Some of the highlights of the study include:

  • Companies hiring for STEM roles rated candidates with female and minority names lower than candidates with white male names. On average, a female or minority candidate with a 4.0 GPA received the same rating as a white man with a 3.75 GPA. On average, there was no disparity found in race and gender when employers were recruiting among students in the humanities, social sciences and business fields, leading the authors to attribute the results to unconscious, or implicit, bias when hiring for STEM roles.
  • Employers placed significant value on the quality of the internships candidates held prior to their senior year in college. Low noted that firms indicated that they would choose a candidate with a 3.6 GPA and a prestigious internship over a candidate with a 4.0 who didn't have that type of experience.
  • Female and minority candidates received less credit for prestigious internships in all fields. "It was quite a big effect," Low said. "Women and minorities only got about half the boost that a white man would have. One possible mechanism for this effect is that employers believe that other employers exhibit positive preferences for diversity, and so having a prestigious internship is a less strong signal of quality if one is from an underrepresented group."
  • Employers generally rated female and minority candidates lower in "get-ability," meaning they believed those candidates were less likely to accept a job offer. "Perhaps due to the prevalence of diversity initiatives, employers expect that desirable minority and female candidates will receive many offers from competing firms and thus will be less likely to accept any given offer," Low said. Or, employers may see female and minority candidates as less likely to fit in the culture of the firm, making these candidates less likely to accept an offer, she added.
  • Employers placed no value in students having low-skilled summer jobs during their senior-year summer. "Students got no credit for being a lifeguard or working as a barista or being a cashier even though those jobs could actually build some really useful experience," Low said. "That tells us that it might be particularly challenging for students who come from lower socioeconomic backgrounds and need to work to earn money in the summers to get these top jobs."

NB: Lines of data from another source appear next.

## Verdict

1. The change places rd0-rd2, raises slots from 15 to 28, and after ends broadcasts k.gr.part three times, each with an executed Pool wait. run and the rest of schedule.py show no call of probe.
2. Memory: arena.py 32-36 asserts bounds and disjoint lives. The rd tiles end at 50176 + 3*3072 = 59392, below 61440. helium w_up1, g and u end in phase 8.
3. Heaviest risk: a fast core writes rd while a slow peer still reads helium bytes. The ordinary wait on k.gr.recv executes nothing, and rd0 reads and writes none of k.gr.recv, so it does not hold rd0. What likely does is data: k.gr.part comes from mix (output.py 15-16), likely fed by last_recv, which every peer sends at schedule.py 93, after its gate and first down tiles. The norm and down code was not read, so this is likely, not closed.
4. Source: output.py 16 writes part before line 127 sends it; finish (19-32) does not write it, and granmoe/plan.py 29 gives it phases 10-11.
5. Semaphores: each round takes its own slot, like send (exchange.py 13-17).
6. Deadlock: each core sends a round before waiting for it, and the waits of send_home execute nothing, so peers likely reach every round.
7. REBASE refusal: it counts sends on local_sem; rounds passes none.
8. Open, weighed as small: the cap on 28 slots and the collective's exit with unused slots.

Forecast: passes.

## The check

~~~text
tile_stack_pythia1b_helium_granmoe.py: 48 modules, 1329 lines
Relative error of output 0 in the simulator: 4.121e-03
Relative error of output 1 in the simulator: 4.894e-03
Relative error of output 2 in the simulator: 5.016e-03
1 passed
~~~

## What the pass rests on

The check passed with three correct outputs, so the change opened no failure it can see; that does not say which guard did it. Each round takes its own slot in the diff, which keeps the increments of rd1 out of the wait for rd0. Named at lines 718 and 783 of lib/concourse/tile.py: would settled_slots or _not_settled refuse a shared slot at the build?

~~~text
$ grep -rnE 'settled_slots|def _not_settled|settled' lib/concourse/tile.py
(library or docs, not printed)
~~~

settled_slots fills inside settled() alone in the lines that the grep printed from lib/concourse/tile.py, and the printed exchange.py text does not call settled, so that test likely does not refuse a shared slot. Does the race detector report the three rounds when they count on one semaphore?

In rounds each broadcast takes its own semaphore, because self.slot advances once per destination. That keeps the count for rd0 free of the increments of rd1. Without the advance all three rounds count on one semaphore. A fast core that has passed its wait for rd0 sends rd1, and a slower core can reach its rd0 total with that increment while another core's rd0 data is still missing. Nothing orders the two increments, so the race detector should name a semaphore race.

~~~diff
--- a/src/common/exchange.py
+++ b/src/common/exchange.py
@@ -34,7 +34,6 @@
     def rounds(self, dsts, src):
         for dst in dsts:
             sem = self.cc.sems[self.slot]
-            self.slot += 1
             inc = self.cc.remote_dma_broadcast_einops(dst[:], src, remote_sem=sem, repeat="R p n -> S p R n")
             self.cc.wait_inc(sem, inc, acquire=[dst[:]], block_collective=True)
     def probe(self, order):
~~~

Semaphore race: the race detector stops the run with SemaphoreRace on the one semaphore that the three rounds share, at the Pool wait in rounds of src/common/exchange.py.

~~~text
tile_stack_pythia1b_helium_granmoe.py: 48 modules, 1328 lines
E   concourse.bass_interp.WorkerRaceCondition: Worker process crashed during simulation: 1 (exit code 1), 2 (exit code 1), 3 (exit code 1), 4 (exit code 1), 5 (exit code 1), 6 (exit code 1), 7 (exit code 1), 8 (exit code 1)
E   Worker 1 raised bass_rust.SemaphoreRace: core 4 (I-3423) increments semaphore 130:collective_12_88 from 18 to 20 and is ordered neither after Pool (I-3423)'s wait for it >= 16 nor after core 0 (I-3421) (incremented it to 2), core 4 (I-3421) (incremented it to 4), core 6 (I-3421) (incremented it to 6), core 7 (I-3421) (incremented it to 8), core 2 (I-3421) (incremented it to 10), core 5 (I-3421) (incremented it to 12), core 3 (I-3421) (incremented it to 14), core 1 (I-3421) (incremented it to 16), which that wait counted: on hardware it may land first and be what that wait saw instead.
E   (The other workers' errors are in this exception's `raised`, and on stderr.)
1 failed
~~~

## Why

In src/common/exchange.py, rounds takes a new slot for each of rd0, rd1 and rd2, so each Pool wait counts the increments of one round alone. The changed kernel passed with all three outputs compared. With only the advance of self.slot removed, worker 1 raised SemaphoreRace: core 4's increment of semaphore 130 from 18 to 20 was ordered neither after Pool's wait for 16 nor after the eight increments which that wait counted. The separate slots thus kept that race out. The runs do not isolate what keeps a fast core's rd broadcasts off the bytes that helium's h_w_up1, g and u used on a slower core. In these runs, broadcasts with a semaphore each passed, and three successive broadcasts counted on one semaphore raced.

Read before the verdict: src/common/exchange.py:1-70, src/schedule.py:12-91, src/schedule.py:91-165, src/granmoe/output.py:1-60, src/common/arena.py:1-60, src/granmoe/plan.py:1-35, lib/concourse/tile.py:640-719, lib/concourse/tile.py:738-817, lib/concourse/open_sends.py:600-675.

Kessler said that the study showed that the IRR method can benefit organizations interested in measuring and improving their hiring practices. "Employers could have their hiring managers use the diagnostic tool and then work with researchers to analyze their data to identify whether bias is present. But they could also go beyond this and use the tool to help correct any bias," he said.

And as for thinking that the emerging array of artificial intelligence and machine learning tools being deployed among recruiting technology stacks will solve the problem of human bias, Low said to be wary. "Firms need to remember that if you have some of these biases, they're going to get hard-wired into the algorithm. You have to think very carefully about how to strip that out."